Ödev konusunda öğretmenler de duyarlı olmalıdır. Verilen ödevler bütünleştirici, konunun anlamına yardımcı, çocuğu sıkmadan merak uyandırarak mahiyette az ama öz olursa çocuk için daha faydalı olur.

İdeal Öğretmen Modeli

Çok başarılı bir öğretmen emekli olurken, genç meslektaşı kendisine başarısını neye borçlu olduğunu sormuş ve şu cevabı almıştı: “Öğrencinin başarılı olabilmesi için dersi sevmesi, dersi sevebilmesi için öğretmeni sevmesi, öğretmeni sevebilmesi için de öğretmenin öğrenciyi sevmesi gerekir.

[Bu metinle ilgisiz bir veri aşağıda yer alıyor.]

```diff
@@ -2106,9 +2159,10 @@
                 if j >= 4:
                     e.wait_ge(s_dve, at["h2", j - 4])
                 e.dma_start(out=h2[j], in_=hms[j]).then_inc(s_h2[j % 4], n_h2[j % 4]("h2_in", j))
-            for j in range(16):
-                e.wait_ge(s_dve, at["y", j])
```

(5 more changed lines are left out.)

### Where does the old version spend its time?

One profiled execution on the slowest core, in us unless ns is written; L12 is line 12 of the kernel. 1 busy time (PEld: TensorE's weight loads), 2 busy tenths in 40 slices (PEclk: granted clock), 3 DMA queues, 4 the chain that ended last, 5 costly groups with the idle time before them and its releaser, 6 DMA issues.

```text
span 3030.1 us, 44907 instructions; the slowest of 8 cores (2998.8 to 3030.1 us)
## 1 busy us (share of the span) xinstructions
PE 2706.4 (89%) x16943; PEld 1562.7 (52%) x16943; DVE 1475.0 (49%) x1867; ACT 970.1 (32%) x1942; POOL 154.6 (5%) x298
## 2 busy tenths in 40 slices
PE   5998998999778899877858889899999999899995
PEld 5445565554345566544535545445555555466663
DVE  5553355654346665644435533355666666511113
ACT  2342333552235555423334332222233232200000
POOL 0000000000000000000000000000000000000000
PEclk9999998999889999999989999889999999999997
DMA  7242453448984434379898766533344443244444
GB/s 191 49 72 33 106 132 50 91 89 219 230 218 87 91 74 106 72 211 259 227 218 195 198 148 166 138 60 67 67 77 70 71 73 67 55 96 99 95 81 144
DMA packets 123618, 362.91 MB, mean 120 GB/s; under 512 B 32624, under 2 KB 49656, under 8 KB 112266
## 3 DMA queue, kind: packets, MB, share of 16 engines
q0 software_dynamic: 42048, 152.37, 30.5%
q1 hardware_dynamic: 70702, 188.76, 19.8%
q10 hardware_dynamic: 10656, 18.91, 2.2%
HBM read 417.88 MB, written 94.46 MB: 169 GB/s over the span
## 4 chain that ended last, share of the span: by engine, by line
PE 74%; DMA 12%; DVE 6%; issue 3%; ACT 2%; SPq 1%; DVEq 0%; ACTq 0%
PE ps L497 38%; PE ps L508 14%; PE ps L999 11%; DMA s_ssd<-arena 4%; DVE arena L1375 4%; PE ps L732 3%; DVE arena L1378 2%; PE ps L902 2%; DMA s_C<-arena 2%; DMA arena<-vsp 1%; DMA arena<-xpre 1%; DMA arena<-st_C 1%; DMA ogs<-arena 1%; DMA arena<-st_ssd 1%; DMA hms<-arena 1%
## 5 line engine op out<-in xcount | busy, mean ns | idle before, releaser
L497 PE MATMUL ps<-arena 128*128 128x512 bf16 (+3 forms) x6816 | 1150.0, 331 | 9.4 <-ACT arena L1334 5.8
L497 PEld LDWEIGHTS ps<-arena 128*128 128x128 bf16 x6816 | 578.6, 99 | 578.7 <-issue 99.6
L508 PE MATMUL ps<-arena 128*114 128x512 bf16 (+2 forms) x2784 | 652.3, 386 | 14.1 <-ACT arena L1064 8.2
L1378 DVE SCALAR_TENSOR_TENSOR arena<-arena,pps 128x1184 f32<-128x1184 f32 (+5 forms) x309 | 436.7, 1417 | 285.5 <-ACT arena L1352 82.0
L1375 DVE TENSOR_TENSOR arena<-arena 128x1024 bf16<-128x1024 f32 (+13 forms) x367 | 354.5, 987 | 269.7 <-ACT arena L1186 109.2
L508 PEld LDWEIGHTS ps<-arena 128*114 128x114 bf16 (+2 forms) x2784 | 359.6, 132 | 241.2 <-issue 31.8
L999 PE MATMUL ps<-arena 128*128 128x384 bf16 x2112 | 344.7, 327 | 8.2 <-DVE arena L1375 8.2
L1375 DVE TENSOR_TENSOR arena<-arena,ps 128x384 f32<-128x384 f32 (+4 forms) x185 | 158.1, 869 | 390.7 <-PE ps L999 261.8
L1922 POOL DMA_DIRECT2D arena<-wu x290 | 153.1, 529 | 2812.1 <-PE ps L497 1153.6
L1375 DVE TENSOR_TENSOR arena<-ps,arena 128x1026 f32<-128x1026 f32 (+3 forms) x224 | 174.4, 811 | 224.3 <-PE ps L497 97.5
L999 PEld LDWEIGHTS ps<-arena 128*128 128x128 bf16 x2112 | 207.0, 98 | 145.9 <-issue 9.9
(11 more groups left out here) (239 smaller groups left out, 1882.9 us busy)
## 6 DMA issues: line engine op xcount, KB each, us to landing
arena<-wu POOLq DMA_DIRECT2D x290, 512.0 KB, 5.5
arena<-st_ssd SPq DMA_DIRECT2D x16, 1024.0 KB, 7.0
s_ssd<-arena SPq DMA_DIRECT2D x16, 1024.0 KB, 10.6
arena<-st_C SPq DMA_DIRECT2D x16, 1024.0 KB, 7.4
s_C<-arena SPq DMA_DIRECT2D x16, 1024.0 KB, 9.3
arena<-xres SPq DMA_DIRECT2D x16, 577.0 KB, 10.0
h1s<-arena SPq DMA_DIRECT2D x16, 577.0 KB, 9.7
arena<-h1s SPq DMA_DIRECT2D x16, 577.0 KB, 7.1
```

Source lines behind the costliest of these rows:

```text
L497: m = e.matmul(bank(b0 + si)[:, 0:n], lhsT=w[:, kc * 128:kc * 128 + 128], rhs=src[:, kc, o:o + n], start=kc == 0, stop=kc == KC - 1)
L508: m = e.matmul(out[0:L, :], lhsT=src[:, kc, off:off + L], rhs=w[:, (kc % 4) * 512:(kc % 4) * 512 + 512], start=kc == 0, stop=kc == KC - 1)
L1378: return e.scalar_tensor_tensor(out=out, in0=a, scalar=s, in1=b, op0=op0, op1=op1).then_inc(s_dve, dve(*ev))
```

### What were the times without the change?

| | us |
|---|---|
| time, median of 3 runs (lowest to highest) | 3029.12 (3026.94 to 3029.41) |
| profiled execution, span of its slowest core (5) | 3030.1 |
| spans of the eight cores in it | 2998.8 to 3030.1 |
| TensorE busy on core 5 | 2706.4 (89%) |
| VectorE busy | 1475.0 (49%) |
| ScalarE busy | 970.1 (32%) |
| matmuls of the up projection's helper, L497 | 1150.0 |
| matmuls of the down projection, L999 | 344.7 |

Öğrenciyi seversen ona öğretmek daha kolay olur.”

Öğretmen öğrenciye sevgiyle yaklaştığı zaman, çocuğun beyni öğrenmeyle ilgili bir mutluluk kimyasalı salgılar ve öğrenme kalıcı hale gelir.

Öğrenciyi azarlayan, aşağılayan, hata yaptığı zaman yerin dibine sokan, arkadaşları arasında küçük düşüren öğretmen, bu çağın öğretmeni olamaz!

Ailelerin Yaptığı Eğitim Hataları

Çocuk okuldan gelir gelmez onu dersin başına oturtmaya zorlamak. Dinlenmesi için hiç fırsat vermeden, hemen ödev yapmaya zorlanan çocuğun ödeve karşı antipati duymasına neden olur.

Çocuk hiç dinlenmeden ödeve başlatılırsa ödevden de oyundan da bir tat alamaz. Hâlbuki çocuk okuldan geldikten sonra belli bir süre serbest bırakılırsa, rahat bir nefes alsa daha verimli bir çalışma yapacaktır.

Sürekli ders çalış diyen bir anne varsa, çocuk annesini gördüğü zaman sadece ders çalışma zorunluluğunu hatırlar. Dersteki zayıflık bir şekilde telafi edilir fakat anneyle çocuğun ilişkisi bozulursa düzeltmesi zor olur.

Çocuğun hayatı planlı olmalıdır. Okuldan sonra belli bir süreyi oyun ve dinlenmeyle geçirmeli ardından ders çalışmalıdır. Aileler bu saatleri belirleyip çocuğun buna riayet etmesini sağlamalıdır.

Çocuk sadece bilgi yığını değil, hayat becerisi de öğrenmeli!

Çocuk ders çalışırken ödevin konusunun yanı sıra hayatı, ders çalışma metodunu, disiplinli olmayı, zorluklara dayanmayı öğrenmelidir.

Çocuğa güven duygusunun eşlik ettiği bir sorumluluk duygusu kazandırmak gerekir. Aksi halde sadece itaati öğrenir. Hâlbuki çocuk bireysel yaratıcılık, sorun çözme, insanlarla iletişim kurabilme gibi beceriler kazanmalı, sadece kurallara uyan, otoriteye itaat eden bir insan yetişmemelidir. Ancak özgür düşünen, farklı olabilen, sorgulayan, yeteneklerini geliştirebilen çocukların yetiştiği bir toplum gelişebilir.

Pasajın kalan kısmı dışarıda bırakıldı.